(Records drawn from a dataset)

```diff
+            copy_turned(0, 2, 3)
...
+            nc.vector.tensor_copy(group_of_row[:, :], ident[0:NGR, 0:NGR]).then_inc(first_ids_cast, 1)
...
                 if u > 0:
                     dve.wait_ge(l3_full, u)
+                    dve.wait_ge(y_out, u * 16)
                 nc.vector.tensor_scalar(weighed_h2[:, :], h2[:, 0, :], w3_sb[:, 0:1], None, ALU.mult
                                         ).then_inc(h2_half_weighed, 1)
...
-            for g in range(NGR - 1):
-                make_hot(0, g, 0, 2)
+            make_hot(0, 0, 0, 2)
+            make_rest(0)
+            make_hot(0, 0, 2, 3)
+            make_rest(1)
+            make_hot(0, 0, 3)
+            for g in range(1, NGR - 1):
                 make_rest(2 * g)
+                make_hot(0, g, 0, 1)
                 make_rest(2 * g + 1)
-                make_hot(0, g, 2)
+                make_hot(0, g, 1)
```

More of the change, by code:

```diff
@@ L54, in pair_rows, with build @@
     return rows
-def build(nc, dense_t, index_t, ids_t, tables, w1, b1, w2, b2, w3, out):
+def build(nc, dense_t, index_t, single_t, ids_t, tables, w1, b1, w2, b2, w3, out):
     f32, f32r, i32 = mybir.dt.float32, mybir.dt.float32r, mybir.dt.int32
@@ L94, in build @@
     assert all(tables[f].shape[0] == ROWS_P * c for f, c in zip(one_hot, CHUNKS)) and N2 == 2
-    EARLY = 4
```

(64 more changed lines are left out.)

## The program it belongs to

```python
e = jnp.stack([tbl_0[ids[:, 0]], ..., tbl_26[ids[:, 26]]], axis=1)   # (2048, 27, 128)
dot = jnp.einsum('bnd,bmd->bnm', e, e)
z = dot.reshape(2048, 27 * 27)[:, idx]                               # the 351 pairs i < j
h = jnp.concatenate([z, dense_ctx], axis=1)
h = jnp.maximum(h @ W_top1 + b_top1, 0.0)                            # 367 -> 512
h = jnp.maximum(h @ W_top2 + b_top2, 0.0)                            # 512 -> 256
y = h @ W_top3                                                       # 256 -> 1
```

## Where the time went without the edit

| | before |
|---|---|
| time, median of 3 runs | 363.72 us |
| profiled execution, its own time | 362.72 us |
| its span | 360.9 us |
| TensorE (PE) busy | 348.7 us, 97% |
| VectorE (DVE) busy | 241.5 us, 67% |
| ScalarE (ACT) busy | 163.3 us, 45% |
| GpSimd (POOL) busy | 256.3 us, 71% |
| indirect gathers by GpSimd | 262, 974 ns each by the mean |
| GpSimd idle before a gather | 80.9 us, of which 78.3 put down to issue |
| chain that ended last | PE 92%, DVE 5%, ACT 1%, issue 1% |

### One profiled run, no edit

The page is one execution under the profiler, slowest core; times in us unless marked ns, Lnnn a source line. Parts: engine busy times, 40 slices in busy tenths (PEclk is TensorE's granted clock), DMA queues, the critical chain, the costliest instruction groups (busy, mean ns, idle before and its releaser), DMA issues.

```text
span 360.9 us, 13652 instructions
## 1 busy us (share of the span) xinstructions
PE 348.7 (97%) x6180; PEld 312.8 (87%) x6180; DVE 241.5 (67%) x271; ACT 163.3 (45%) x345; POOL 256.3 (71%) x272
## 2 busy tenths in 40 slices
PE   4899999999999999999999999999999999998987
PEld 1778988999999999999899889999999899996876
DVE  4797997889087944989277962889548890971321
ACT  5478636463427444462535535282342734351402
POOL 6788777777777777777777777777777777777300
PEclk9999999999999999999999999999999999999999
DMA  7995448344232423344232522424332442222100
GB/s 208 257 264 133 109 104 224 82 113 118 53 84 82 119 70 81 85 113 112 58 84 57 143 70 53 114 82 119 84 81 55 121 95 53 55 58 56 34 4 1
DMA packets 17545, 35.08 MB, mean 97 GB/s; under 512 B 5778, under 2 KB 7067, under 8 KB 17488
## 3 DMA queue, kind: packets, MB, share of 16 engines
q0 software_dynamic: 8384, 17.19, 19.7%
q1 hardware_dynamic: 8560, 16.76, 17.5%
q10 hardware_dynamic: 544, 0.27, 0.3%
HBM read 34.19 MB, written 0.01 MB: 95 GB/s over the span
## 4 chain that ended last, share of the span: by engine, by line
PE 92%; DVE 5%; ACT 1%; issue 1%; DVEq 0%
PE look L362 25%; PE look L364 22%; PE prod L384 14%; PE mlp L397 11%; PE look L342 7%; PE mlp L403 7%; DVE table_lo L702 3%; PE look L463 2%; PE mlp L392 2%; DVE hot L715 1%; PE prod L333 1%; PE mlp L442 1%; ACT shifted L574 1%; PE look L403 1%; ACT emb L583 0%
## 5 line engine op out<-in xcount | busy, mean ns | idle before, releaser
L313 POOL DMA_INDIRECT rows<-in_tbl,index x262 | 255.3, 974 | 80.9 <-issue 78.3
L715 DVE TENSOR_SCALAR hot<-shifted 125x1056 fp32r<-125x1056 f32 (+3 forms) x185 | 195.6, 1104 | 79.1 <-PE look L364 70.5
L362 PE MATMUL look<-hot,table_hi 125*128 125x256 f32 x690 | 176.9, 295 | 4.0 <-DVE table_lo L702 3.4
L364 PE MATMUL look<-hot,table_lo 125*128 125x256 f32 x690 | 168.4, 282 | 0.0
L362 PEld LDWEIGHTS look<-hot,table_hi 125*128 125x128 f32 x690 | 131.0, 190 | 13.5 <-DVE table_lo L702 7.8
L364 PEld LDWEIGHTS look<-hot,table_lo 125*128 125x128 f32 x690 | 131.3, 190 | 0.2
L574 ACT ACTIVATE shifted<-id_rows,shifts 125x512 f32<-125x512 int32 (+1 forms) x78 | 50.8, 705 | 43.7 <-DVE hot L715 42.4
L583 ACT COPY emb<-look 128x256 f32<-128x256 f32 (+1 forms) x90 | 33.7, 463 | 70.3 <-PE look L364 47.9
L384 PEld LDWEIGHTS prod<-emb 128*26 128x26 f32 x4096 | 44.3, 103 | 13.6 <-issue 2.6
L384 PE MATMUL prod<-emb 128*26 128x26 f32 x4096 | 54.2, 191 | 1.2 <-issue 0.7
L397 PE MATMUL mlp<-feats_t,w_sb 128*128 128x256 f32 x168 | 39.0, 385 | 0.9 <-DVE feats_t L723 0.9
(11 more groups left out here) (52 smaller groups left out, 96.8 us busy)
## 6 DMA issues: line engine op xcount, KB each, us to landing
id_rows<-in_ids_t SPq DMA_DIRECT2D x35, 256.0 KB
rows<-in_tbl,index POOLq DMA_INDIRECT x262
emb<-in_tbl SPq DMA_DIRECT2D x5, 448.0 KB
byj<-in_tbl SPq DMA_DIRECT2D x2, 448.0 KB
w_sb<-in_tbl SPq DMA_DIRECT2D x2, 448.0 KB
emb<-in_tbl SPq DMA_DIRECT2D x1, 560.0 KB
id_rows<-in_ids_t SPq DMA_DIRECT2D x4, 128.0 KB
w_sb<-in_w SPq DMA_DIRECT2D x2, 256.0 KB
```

Task statement —
Reproduce all the data word for word.

Your solution —
```diff
+            copy_turned(0, 2, 3)
...
+            nc.vector.tensor_copy(group_of_row[:, :], ident[0:NGR, 0:NGR]).then_inc(first_ids_cast, 1)
...
                 if u > 0:
                     dve.wait_ge(l3_full, u)
+                    dve.wait_ge(y_out, u * 16)
                 nc.vector.tensor_scalar(weighed_h2[:, :], h2[:, 0, :], w3_sb[:, 0:1], None, ALU.mult
                                         ).then_inc(h2_half_weighed, 1)
...
-            for g in range(NGR - 1):
-                make_hot(0, g, 0, 2)
+            make_hot(0, 0, 0, 2)
+            make_rest(0)
+            make_hot(0, 0, 2, 3)
+            make_rest(1)
+            make_hot(0, 0, 3)
+            for g in range(1, NGR - 1):
                 make_rest(2 * g)
+                make_hot(0, g, 0, 1)
                 make_rest(2 * g + 1)
-                make_hot(0, g, 2)
+                make_hot(0, g, 1)
```

More of the change, by code:

```diff
@@ L54, in pair_rows, with build @@
     return rows
-def build(nc, dense_t, index_t, ids_t, tables, w1, b1, w2, b2, w3, out):
+def build(nc, dense_t, index_t, single_t, ids_t, tables, w1, b1, w2, b2, w3, out):
     f32, f32r, i32 = mybir.dt.float32, mybir.dt.float32r, mybir.dt.int32
@@ L94, in build @@
     assert all(tables[f].shape[0] == ROWS_P * c for f, c in zip(one_hot, CHUNKS)) and N2 == 2
-    EARLY = 4
```

(64 more changed lines are left out.)

## The program it belongs to

```python
e = jnp.stack([tbl_0[ids[:, 0]], ..., tbl_26[ids[:, 26]]], axis=1)   # (2048, 27, 128)
dot = jnp.einsum('bnd,bmd->bnm', e, e)
z = dot.reshape(2048, 27 * 27)[:, idx]                               # the 351 pairs i < j
h = jnp.concatenate([z, dense_ctx], axis=1)
h = jnp.maximum(h @ W_top1 + b_top1, 0.0)                            # 367 -> 512
h = jnp.maximum(h @ W_top2 + b_top2, 0.0)                            # 512 -> 256
y = h @ W_top3                                                       # 256 -> 1
```

## Where the time went without the edit

| | before |
|---|---|
| time, median of 3 runs | 363.72 us |
| profiled execution, its own time | 362.72 us |
| its span | 360.9 us |
| TensorE (PE) busy | 348.7 us, 97% |
| VectorE (DVE) busy | 241.5 us, 67% |
| ScalarE (ACT) busy | 163.3 us, 45% |
| GpSimd (POOL) busy | 256.3 us, 71% |
| indirect gathers by GpSimd | 262, 974 ns each by the mean |
| GpSimd idle before a gather | 80.9 us, of which 78.3 put down to issue |
| chain that ended last | PE 92%, DVE 5%, ACT 1%, issue 1% |

### One profiled run, no edit

The page is one execution under the profiler, slowest core; times in us unless marked ns, Lnnn a source line. Parts: engine busy times, 40 slices in busy tenths (PEclk is TensorE's granted clock), DMA queues, the critical chain, the costliest instruction groups (busy, mean ns, idle before and its releaser), DMA issues.

```text
span 360.9 us, 13652 instructions
## 1 busy us (share of the span) xinstructions
PE 348.7 (97%) x6180; PEld 312.8 (87%) x6180; DVE 241.5 (67%) x271; ACT 163.3 (45%) x345; POOL 256.3 (71%) x272
## 2 busy tenths in 40 slices
PE   4899999999999999999999999999999999998987
PEld 1778988999999999999899889999999899996876
DVE  4797997889087944989277962889548890971321
ACT  5478636463427444462535535282342734351402
POOL 6788777777777777777777777777777777777300
PEclk9999999999999999999999999999999999999999
DMA  7995448344232423344232522424332442222100
GB/s 208 257 264 133 109 104 224 82 113 118 53 84 82 119 70 81 85 113 112 58 84 57 143 70 53 114 82 119 84 81 55 121 95 53 55 58 56 34 4 1
DMA packets 17545, 35.08 MB, mean 97 GB/s; under 512 B 5778, under 2 KB 7067, under 8 KB 17488
## 3 DMA queue, kind: packets, MB, share of 16 engines
q0 software_dynamic: 8384, 17.19, 19.7%
q1 hardware_dynamic: 8560, 16.76, 17.5%
q10 hardware_dynamic: 544, 0.27, 0.3%
HBM read 34.19 MB, written 0.01 MB: 95 GB/s over the span
## 4 chain that ended last, share of the span: by engine, by line
PE 92%; DVE 5%; ACT 1%; issue 1%; DVEq 0%
PE look L362 25%; PE look L364 22%; PE prod L384 14%; PE mlp L397 11%; PE look L342 7%; PE mlp L403 7%; DVE table_lo L702 3%; PE look L463 2%; PE mlp L392 2%; DVE hot L715 1%; PE prod L333 1%; PE mlp L442 1%; ACT shifted L574 1%; PE look L403 1%; ACT emb L583 0%
## 5 line engine op out<-in xcount | busy, mean ns | idle before, releaser
L313 POOL DMA_INDIRECT rows<-in_tbl,index x262 | 255.3, 974 | 80.9 <-issue 78.3
L715 DVE TENSOR_SCALAR hot<-shifted 125x1056 fp32r<-125x1056 f32 (+3 forms) x185 | 195.6, 1104 | 79.1 <-PE look L364 70.5
L362 PE MATMUL look<-hot,table_hi 125*128 125x256 f32 x690 | 176.9, 295 | 4.0 <-DVE table_lo L702 3.4
L364 PE MATMUL look<-hot,table_lo 125*128 125x256 f32 x690 | 168.4, 282 | 0.0
L362 PEld LDWEIGHTS look<-hot,table_hi 125*128 125x128 f32 x690 | 131.0, 190 | 13.5 <-DVE table_lo L702 7.8
L364 PEld LDWEIGHTS look<-hot,table_lo 125*128 125x128 f32 x690 | 131.3, 190 | 0.2
L574 ACT ACTIVATE shifted<-id_rows,shifts 125x512 f32<-125x512 int32 (+1 forms) x78 | 50.8, 705 | 43.7 <-DVE hot L715 42.4
L583 ACT COPY emb<-look 128x256 f32<-128x256 f32 (+1 forms) x90 | 33.7, 463 | 70.3 <-PE look L364 47.9
L384 PEld LDWEIGHTS prod<-emb 128*26 128x26 f32 x4096 | 44.3, 103 | 13.6 <-issue 2.6
L384 PE MATMUL prod<-emb 128*26 128x26 f32 x4096 | 54.2, 191 | 1.2 <-issue 0.7
L397 PE MATMUL mlp<-feats_t,w_sb 128*128 128x256 f32 x168 | 39.0, 385 | 0.9 <-DVE feats_t L723 0.9
(11 more groups left out here) (52 smaller groups left out, 96.8 us busy)
## 6 DMA issues: line engine op xcount, KB each, us to landing
id_rows<-in_ids_t SPq DMA_DIRECT2D x35, 256.0 KB
rows<-in_tbl,index POOLq DMA_INDIRECT x262
emb<-in_tbl SPq DMA_DIRECT2D x5, 448.0 KB
byj<-in_tbl SPq DMA_DIRECT2D x2, 448.0 KB
w_sb<-in_tbl SPq DMA_DIRECT2D x2, 448.0 KB
emb<-in_tbl SPq DMA_DIRECT2D x1, 560.0 KB
id_rows<-in_ids_t SPq DMA_DIRECT2D x4, 128.0 KB
w_sb<-in_w SPq DMA_DIRECT2D x2, 256.0 KB
```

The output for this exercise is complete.